罐頭被其身邊的護衛接住。護衛仔細查看了一番,才将罐頭遞給坂口君。
“……我算是見識了Mafia的小氣。”坂口君把罐頭放在茶幾上。
“唉呀。這不是響應政府號召,提倡節儉嘛。” 太宰又拿了兩個罐頭,走到你身邊,把一個罐頭遞給你。
白色的金屬罐身,上面印着幾個字:新鮮螃蟹肉。旁邊還附有可愛的螃蟹插圖。
你雙手接住罐頭。怎麽說呢,罐頭上的“新鮮”就像墓碑上的“這人還活着”,起到一個提升幽默感的作用。
“我記得警視廳還號召拒絕惡性犯罪呢。”坂口君說。
“堅決拒絕~”太宰面帶微笑,煞有其事地點了點頭,“嚴厲打擊。”
“然後繼續執行,對吧?”坂口君可能是覺得不要白不要,又把罐頭從茶幾上拿了回去,放進了他的黑色公文包裏。

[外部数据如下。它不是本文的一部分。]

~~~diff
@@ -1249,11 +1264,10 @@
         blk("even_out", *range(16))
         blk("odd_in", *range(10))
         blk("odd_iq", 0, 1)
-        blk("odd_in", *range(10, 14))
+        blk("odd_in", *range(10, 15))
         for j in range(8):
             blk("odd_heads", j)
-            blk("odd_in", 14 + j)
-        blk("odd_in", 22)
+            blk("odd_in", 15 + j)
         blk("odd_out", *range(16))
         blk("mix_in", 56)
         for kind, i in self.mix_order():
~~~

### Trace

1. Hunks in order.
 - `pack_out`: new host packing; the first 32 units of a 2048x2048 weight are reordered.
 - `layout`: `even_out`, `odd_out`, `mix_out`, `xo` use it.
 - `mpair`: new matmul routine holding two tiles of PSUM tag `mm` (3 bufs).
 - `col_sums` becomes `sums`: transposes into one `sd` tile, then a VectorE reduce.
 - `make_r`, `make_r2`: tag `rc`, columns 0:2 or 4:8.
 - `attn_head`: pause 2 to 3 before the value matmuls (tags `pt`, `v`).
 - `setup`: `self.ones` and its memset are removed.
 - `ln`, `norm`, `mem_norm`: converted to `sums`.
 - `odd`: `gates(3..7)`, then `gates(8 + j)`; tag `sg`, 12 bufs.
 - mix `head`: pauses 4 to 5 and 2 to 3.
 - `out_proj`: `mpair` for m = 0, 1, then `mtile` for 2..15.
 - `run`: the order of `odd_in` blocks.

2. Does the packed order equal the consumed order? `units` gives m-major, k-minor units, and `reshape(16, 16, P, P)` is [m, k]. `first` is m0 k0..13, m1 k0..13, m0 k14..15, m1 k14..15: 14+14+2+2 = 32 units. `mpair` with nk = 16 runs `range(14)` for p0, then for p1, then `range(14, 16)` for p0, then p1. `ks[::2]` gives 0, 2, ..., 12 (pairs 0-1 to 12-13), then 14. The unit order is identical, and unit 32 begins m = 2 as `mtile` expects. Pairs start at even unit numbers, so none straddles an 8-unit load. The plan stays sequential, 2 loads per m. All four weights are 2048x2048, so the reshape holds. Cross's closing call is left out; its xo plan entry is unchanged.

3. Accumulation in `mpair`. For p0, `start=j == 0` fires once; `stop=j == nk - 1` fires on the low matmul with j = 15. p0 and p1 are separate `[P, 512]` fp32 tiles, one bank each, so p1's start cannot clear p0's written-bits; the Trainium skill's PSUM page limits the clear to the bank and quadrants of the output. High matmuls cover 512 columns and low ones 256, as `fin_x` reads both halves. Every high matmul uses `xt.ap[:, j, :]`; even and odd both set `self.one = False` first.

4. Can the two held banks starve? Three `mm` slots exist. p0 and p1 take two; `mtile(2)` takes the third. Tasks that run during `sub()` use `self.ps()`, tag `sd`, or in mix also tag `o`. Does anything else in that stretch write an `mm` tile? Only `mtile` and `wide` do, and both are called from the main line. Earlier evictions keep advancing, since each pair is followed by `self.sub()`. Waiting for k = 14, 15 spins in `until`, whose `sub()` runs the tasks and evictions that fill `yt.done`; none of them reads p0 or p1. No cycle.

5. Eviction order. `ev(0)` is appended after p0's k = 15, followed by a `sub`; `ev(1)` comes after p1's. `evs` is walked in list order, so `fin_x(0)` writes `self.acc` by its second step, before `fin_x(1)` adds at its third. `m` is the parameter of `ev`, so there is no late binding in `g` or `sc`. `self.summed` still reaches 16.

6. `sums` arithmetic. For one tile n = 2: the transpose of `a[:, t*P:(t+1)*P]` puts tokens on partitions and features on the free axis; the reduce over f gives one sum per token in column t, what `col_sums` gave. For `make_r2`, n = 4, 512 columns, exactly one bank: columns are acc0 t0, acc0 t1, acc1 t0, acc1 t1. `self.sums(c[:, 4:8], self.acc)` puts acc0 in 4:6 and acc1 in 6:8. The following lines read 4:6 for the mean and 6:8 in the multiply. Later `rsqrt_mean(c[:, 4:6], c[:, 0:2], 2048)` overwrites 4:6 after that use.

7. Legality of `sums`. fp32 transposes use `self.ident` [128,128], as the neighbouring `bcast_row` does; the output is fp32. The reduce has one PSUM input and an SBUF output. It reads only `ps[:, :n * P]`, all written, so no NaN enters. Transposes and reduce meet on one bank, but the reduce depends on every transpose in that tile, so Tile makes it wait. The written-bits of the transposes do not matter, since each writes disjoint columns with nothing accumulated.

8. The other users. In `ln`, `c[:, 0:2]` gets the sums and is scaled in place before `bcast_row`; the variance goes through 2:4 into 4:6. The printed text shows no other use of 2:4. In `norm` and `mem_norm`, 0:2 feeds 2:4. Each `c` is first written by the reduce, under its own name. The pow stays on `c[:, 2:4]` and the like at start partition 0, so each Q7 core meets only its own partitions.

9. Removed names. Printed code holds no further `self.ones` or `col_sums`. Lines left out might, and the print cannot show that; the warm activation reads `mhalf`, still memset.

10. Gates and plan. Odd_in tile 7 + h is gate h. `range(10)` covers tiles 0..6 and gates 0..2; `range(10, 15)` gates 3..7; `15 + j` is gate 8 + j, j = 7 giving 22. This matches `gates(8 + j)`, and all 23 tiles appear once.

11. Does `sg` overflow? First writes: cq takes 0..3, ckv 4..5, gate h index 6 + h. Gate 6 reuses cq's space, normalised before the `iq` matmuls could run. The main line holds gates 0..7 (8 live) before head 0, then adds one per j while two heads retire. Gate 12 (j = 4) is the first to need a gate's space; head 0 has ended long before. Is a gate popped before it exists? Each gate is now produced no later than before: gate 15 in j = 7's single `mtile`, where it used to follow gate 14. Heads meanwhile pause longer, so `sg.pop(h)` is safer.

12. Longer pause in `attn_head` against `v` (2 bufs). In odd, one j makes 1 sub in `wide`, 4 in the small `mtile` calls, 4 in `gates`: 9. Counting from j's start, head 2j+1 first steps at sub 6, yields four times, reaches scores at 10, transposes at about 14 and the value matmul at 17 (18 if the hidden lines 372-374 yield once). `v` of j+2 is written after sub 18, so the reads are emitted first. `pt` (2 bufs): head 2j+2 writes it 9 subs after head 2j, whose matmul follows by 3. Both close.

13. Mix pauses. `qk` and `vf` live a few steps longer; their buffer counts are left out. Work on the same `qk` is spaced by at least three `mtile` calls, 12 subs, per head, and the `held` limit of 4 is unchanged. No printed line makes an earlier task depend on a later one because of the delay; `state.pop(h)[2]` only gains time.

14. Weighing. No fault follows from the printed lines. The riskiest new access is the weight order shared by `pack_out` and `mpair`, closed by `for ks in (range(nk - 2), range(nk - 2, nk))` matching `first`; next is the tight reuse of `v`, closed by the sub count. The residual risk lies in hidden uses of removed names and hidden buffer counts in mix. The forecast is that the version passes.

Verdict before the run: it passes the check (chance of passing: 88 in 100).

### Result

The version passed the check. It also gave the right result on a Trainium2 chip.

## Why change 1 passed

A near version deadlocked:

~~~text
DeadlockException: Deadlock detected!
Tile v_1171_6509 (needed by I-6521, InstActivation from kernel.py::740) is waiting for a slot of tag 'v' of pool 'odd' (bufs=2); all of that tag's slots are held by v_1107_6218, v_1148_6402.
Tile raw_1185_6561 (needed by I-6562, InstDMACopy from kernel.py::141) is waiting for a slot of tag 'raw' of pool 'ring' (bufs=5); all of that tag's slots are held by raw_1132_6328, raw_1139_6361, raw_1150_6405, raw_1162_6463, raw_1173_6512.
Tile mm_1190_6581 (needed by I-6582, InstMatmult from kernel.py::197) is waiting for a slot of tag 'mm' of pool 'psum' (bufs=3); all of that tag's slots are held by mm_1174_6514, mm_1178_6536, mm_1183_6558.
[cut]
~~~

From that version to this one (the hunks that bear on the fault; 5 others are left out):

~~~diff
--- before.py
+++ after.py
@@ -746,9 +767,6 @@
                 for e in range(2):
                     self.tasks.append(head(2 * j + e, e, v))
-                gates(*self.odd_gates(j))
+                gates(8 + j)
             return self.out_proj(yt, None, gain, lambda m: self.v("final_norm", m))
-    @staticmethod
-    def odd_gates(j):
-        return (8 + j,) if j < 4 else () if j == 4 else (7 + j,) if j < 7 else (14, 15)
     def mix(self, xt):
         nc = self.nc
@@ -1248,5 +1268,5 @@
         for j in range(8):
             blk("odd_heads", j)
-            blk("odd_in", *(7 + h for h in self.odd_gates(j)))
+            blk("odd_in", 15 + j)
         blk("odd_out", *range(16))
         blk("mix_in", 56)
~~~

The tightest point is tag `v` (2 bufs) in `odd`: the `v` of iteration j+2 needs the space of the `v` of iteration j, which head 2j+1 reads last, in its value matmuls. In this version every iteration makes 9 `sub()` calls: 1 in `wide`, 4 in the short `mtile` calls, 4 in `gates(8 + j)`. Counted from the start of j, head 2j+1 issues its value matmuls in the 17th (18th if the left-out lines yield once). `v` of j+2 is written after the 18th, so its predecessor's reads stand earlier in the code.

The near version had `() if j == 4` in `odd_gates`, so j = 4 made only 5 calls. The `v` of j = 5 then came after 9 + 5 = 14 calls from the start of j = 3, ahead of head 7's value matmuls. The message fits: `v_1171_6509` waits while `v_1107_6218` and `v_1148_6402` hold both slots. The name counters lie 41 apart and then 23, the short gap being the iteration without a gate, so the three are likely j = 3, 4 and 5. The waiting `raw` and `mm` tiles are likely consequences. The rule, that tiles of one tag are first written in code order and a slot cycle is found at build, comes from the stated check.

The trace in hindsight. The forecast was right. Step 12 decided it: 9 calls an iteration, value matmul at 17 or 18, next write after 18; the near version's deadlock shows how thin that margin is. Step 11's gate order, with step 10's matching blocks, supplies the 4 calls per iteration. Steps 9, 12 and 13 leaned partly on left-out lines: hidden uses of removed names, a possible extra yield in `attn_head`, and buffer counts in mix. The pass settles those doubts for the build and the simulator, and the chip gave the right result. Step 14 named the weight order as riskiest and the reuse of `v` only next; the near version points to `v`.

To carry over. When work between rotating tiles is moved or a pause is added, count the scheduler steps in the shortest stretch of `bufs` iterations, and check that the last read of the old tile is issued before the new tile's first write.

他又把目光轉向了你,這時你發現他的眼睛很漂亮,是深邃的綠色。
你:“植物葉片一樣的綠色。他的眼睛裏有葉綠素。”
……也不是不能這麽形容,但他的眼睛裏大概是沒有那種東西的。
“今後可能還會繼續打交道,認識一下吧。”坂口君站起了身,他提着公文包走到你身前,朝你伸出一只手,自我介紹道,“我是坂口安吾。”